I agree. Validation can be turned off - although I have the default to True
if that's okay. I'm not sure what happens if we pass invalid WCON. It still has to be valid JSON, that much is still checked.
Can you maybe check what happens with valid JSON that is invalid WCON before you close this?
I'm really rather wary of providing something that takes 10x longer than it needs to, or of providing something that doesn't actually check that the WCON is valid. Some sort of very clear warning is needed in either case. This tends to be the kind of thing that is not obvious to a casual user and the first experience shouldn't be, "Well, I did all this work to switch to WCON and now it takes me 15x longer than with my format...no thanks!"
I still haven't checked what happens with some invalid WCON files, but I did create this issue asking the jsonschema
authors why validate
is so slow:
https://github.com/Julian/jsonschema/issues/277
We can leave this issue open until I can speed up the validation step or I think more carefully about in what situations not validating might cause an issue.

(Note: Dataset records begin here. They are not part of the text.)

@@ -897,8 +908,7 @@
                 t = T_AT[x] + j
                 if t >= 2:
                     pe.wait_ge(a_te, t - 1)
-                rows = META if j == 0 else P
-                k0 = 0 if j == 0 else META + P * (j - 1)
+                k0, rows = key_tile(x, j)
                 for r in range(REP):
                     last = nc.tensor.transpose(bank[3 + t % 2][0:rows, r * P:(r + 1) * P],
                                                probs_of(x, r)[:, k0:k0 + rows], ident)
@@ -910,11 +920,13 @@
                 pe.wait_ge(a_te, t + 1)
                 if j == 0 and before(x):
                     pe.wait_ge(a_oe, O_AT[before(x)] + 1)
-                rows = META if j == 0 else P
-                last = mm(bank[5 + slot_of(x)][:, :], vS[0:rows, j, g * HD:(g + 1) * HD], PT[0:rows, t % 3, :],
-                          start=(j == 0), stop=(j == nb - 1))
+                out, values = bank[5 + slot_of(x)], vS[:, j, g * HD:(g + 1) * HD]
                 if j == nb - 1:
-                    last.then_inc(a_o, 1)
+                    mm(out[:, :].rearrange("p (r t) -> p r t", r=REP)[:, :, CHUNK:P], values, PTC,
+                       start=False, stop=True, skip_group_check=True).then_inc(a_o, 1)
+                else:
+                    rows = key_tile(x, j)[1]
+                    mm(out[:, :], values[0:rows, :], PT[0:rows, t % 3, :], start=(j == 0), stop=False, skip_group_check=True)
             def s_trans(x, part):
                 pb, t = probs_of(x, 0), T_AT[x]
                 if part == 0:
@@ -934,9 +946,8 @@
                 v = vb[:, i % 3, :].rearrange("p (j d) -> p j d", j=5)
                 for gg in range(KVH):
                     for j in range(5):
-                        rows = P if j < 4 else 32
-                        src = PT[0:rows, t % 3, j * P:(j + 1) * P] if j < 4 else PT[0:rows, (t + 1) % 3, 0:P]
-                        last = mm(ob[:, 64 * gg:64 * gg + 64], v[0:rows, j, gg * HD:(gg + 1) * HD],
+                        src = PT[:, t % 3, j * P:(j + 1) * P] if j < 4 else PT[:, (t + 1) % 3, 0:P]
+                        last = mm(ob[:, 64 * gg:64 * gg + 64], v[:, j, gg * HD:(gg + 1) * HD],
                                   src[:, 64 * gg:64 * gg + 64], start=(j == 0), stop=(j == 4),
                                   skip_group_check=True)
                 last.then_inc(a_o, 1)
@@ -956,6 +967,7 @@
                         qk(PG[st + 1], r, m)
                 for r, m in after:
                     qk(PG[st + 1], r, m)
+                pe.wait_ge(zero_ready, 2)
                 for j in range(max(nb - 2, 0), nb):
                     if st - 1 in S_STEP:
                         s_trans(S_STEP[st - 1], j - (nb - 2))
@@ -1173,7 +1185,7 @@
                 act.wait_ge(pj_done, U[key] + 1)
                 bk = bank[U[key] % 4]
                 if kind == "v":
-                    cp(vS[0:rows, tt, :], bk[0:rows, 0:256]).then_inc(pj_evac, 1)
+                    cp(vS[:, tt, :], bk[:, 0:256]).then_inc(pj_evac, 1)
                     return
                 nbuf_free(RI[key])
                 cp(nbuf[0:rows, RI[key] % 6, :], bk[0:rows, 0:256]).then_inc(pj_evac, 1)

@Ichoran would you mind please adding the XJ30_NaCl500mM4uL6h_10m45x10s40s_Ea.wcon
file you mentioned in your opening comment on this issue to the shared Google Drive data folder? That way it can be pulled down for automatic Travis CI testing.
Thanks
It's already on the drive. Feel free to move it around as makes sense for you.
Great thanks. I've now moved it from "example_data/MWT Example Data" to "example_data/WCON" just because that's where the other files are.
In incidental testing with files based upon
XJ30_NaCl500mM4uL6h_10m45x10s40s_Ea.wcon
, a 75 MB wcon file, the Scala and Julia implementations complete in a few seconds, while the Python completes in a few minutes (~60-90x slower). This poses barriers for the analysis of large data sets.If there are easy ways to speed up this performance, it is probably advisable. If not, it may be worth investigating an alternate implementation for large data sets that wraps one of the other implementations (e.g. the yet-to-be-created C or Rust implementations).